Minimum: 1 35 35 0 2 1
2.5%-tile: 1 89 89 0 3 25808
25%-tile: 1 238 238 0 4 258078
Median: 1 327 327 0 5 516155
75%-tile: 1 407 407 0 5 774232
97.5%-tile: 1 497 497 0 6 1006501
Maximum: 1 502 502 0 8 1032308
Mean: 1 318 318 0 4

of unique seqs: 857615

total # of seqs: 1032308

It took 49 secs to summarize 1032308 sequences.

Output File Names:
/Users/NVujacic/mothur/stability.trim.contigs.good.unique.summary

mothur > align.seqs(fasta=stability.trim.contigs.good.unique.fasta, reference=silva.bacteria.fasta)

Using 16 processors.

Reading in the /Users/NVujacic/mothur/silva.bacteria.fasta template sequences… DONE.
It took 23 to read 14956 sequences.

Aligning sequences from /Users/NVujacic/mothur/stability.trim.contigs.good.unique.fasta …
It took 6991 secs to align 857615 sequences.

[WARNING]: 426285 of your sequences generated alignments that eliminated too many bases, a list is provided in /Users/NVujacic/mothur/stability.trim.contigs.good.unique.flip.accnos.
[NOTE]: 423692 of your sequences were reversed to produce a better alignment.

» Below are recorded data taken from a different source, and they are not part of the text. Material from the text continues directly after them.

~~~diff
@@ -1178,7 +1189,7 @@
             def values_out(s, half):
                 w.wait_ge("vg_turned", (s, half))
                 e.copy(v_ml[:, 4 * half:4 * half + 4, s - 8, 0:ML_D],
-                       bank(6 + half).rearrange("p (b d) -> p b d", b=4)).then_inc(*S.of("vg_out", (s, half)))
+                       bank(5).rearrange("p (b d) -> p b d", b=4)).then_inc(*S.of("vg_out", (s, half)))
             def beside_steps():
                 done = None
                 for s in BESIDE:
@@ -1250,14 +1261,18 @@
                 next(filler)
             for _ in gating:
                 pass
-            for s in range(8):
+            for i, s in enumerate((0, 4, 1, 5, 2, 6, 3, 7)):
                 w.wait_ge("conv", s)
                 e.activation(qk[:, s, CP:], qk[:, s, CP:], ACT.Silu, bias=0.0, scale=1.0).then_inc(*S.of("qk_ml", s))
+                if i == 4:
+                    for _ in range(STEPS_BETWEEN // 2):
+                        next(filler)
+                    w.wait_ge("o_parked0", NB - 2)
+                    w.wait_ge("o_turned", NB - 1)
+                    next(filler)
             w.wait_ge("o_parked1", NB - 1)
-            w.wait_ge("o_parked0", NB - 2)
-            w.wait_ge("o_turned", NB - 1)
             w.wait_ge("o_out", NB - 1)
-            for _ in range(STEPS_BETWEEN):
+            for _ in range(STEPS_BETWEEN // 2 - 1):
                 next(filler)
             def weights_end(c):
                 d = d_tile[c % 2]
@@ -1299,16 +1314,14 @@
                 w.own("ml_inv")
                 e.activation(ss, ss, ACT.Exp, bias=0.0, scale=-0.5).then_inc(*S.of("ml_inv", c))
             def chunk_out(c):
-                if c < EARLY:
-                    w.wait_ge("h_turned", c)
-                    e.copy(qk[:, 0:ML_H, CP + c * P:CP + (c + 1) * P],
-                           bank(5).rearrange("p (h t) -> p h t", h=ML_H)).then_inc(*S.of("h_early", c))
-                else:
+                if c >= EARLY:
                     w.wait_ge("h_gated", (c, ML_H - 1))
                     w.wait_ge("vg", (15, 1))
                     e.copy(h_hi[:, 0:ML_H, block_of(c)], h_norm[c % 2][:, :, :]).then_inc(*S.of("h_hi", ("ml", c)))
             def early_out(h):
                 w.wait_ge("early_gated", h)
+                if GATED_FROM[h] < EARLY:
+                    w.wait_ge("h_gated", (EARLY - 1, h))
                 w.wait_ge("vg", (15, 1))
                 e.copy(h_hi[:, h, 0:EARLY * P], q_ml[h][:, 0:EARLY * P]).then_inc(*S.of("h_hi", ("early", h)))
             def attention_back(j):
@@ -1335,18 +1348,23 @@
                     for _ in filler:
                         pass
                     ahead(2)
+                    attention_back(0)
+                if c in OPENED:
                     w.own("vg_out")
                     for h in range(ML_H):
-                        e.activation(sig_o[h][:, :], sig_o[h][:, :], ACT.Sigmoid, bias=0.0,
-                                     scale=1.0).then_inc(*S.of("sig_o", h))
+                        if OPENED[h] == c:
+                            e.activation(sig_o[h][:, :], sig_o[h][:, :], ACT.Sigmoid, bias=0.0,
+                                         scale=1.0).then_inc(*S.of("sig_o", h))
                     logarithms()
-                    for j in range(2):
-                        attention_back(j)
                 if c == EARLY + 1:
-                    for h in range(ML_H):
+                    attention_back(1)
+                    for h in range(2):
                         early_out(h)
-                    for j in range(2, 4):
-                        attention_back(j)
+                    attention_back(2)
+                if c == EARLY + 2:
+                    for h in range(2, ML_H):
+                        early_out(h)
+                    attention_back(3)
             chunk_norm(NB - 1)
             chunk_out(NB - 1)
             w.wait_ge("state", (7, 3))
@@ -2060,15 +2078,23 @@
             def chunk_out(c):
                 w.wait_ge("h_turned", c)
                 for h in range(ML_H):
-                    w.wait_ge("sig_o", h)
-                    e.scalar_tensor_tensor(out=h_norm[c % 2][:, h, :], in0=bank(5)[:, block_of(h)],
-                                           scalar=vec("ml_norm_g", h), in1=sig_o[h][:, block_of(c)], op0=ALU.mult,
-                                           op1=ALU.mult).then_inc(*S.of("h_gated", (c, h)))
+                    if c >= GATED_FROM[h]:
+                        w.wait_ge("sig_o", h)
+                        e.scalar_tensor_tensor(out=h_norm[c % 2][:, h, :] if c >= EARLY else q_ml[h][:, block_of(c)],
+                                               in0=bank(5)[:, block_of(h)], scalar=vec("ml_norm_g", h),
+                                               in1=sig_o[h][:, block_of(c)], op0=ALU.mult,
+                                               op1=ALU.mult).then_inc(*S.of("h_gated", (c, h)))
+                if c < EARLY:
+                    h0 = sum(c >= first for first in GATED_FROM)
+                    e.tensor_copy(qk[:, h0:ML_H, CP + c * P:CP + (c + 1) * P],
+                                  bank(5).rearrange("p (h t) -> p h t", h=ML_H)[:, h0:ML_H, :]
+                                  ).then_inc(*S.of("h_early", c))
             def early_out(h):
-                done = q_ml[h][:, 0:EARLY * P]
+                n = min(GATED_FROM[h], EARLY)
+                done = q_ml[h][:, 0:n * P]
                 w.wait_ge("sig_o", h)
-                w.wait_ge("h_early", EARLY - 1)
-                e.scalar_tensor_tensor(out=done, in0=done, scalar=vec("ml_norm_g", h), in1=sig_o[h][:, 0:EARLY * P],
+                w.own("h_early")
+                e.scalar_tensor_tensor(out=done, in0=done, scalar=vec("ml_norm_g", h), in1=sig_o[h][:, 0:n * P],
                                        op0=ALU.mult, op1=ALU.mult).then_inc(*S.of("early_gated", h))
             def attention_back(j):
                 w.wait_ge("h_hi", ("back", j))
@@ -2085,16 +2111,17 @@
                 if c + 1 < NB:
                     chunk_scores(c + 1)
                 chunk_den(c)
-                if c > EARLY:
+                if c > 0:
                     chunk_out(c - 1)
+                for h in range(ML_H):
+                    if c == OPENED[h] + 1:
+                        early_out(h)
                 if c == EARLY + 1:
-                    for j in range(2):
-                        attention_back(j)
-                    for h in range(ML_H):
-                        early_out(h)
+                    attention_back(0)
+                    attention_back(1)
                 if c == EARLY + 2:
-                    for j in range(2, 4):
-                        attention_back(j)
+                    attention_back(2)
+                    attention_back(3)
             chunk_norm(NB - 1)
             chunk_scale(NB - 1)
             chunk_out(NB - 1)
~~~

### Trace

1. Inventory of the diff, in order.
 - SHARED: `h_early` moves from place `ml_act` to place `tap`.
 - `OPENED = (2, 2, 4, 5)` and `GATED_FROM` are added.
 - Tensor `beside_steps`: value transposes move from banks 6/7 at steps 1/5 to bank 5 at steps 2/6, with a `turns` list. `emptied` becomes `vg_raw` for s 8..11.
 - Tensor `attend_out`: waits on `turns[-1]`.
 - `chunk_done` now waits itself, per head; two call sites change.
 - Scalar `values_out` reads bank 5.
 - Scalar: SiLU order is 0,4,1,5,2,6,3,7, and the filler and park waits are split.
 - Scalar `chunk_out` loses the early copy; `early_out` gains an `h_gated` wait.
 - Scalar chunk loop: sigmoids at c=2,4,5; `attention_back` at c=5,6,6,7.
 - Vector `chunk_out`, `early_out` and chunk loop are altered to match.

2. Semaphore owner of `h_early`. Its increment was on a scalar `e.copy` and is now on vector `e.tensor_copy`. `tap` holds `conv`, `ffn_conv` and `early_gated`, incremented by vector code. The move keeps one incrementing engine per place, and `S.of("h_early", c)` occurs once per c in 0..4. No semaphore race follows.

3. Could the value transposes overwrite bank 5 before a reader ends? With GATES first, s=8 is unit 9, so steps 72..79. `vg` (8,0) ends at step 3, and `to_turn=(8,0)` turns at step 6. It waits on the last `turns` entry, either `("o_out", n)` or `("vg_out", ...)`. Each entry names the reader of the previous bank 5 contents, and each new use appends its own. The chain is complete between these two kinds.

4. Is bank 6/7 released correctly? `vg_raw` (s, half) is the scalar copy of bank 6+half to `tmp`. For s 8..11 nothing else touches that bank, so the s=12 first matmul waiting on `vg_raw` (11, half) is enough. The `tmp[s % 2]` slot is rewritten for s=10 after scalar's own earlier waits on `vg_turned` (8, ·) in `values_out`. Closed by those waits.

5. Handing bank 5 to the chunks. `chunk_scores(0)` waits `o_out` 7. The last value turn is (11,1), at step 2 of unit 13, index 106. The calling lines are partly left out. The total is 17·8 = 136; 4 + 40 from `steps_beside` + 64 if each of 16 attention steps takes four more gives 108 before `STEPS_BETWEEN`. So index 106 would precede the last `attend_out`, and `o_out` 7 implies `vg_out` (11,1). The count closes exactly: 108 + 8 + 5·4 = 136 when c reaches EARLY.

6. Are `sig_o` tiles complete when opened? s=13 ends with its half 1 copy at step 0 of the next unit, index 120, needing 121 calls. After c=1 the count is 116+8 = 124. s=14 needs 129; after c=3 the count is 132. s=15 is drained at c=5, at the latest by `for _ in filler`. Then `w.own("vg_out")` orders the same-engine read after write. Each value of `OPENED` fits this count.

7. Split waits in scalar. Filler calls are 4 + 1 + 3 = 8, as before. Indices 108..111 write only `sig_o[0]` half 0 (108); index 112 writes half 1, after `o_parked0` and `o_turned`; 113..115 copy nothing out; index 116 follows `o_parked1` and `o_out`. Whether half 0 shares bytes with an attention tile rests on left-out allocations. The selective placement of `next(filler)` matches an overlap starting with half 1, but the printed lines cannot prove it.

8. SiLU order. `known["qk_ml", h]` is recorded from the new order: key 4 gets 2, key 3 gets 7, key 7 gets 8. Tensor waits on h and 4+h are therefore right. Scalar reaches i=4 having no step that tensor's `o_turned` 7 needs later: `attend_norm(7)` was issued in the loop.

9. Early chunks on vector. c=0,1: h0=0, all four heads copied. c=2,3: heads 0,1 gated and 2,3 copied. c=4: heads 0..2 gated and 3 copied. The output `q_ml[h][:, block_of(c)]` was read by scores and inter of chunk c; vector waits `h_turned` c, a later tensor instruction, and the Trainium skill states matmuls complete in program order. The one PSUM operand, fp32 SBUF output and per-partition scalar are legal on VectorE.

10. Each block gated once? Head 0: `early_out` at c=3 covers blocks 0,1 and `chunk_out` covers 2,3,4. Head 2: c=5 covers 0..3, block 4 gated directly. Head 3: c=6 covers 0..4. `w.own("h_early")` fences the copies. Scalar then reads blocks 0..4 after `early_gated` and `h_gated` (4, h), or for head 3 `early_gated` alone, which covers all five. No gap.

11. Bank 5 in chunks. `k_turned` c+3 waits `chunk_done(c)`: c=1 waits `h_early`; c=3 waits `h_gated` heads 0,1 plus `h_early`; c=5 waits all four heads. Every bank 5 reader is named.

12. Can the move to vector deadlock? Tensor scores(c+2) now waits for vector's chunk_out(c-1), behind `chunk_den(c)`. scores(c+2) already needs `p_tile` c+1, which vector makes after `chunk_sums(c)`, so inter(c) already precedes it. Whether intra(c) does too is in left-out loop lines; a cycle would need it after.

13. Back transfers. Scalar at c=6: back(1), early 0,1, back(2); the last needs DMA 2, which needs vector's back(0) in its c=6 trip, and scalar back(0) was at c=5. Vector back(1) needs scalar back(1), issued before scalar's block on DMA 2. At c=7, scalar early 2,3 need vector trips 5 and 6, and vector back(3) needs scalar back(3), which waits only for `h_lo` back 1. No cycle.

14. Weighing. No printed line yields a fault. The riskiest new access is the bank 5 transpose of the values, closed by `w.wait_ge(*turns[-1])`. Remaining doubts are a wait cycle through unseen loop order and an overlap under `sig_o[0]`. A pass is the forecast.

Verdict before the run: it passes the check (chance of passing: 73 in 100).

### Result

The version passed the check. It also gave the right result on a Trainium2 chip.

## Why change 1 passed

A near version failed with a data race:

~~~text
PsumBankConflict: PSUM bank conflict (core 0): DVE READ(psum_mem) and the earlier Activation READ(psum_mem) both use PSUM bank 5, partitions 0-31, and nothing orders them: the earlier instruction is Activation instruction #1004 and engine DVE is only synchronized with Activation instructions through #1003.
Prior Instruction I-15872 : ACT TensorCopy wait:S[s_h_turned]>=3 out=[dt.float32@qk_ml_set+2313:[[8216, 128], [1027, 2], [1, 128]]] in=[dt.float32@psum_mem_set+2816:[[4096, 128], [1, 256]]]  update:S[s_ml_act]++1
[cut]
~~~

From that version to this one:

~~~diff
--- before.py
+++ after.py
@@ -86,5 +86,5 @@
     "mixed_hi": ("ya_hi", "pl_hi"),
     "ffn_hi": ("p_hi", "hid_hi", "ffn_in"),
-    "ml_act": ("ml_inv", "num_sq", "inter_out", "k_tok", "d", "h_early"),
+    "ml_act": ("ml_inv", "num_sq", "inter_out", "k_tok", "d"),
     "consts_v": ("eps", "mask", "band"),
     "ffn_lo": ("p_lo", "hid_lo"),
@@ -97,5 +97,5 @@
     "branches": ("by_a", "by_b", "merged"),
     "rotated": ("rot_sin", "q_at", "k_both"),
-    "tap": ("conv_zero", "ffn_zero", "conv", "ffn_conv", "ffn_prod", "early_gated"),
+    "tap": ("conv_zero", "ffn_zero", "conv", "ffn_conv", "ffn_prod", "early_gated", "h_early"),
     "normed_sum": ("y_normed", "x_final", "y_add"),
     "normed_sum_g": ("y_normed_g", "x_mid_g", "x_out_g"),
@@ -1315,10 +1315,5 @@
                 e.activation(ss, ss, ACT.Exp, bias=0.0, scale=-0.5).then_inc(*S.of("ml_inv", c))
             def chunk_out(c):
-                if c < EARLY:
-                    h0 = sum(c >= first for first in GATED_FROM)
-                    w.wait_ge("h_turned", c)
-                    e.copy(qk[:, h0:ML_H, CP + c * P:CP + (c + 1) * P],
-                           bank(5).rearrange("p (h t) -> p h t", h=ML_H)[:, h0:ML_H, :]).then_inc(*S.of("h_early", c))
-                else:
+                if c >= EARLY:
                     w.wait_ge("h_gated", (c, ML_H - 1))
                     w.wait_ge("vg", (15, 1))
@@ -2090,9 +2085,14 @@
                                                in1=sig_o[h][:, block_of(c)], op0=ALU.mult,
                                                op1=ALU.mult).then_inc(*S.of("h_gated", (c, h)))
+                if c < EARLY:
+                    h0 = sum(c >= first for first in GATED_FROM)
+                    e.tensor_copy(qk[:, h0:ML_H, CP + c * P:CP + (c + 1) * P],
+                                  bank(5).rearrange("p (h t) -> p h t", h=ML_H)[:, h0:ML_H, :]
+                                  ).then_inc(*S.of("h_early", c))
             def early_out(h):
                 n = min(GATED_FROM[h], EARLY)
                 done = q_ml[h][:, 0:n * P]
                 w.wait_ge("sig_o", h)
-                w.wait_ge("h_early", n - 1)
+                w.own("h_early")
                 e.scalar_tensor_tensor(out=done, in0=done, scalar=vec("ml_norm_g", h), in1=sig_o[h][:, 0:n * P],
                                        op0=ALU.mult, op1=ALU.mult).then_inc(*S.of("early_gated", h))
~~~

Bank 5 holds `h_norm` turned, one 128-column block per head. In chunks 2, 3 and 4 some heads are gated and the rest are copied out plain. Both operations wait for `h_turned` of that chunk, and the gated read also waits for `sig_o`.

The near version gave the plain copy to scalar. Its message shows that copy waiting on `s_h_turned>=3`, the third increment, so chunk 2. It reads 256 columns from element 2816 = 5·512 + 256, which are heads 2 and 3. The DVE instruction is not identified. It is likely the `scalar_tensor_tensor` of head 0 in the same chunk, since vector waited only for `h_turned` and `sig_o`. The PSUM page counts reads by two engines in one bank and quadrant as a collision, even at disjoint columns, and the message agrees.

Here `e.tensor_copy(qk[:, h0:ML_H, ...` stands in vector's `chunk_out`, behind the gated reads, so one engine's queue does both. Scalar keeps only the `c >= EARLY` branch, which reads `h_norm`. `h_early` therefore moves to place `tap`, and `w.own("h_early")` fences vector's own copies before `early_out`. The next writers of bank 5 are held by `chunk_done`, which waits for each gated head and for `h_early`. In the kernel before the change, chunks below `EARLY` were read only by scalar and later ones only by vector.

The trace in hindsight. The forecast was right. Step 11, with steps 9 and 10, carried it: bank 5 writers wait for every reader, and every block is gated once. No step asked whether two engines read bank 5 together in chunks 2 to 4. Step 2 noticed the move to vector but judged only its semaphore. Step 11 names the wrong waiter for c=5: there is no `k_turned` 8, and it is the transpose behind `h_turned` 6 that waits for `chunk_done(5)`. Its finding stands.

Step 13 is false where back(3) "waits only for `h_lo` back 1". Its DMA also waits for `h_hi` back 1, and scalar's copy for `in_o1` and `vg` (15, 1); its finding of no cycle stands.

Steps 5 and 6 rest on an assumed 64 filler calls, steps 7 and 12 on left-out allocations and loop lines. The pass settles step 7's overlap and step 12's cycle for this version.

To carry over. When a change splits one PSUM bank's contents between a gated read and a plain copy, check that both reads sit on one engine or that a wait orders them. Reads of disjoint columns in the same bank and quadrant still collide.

It took 6991 seconds to align 857615 sequences.

Output File Names:
/Users/NVujacic/mothur/stability.trim.contigs.good.unique.align
/Users/NVujacic/mothur/stability.trim.contigs.good.unique.align_report
/Users/NVujacic/mothur/stability.trim.contigs.good.unique.flip.accnos

mothur > summary.seqs(count=current)
Using /Users/NVujacic/mothur/stability.trim.contigs.good.count_table as input file for the count parameter.
Using /Users/NVujacic/mothur/stability.trim.contigs.good.unique.align as input file for the fasta parameter.

Using 16 processors.

	Start	End	NBases	Ambigs	Polymer	NumSeqs

Minimum: 0 0 0 0 1 1
2.5%-tile: 1083 6202 83 0 3 25808
25%-tile: 6389 21596 236 0 4 258078
Median: 21785 32520 325 0 5 516155
75%-tile: 32412 40339 404 0 5 774232
97.5%-tile: 40310 43116 495 0 6 1006501
Maximum: 43116 43116 502 0 8 1032308
Mean: 19567 29697 315 0 4

of unique seqs: 857615

total # of seqs: 1032308

It took 1863 secs to summarize 1032308 sequences.

Output File Names:
/Users/NVujacic/mothur/stability.trim.contigs.good.unique.summary

The results of the align.seqs command show poor overlap. This will result in fewer sequences be merged together during pre.cluster. Did you do any screening before the pre.cluster command?

That would be because I’m doing a shotgun approach of the whole 16S gene. No screening beforehand.

Thanks

Ah, that makes sense. This workflow really only works for amplicon data since it assumes all reads start and end at the same location in the gene.

Thanks,
Pat

This topic was automatically closed 10 days after the last reply. New replies are no longer allowed.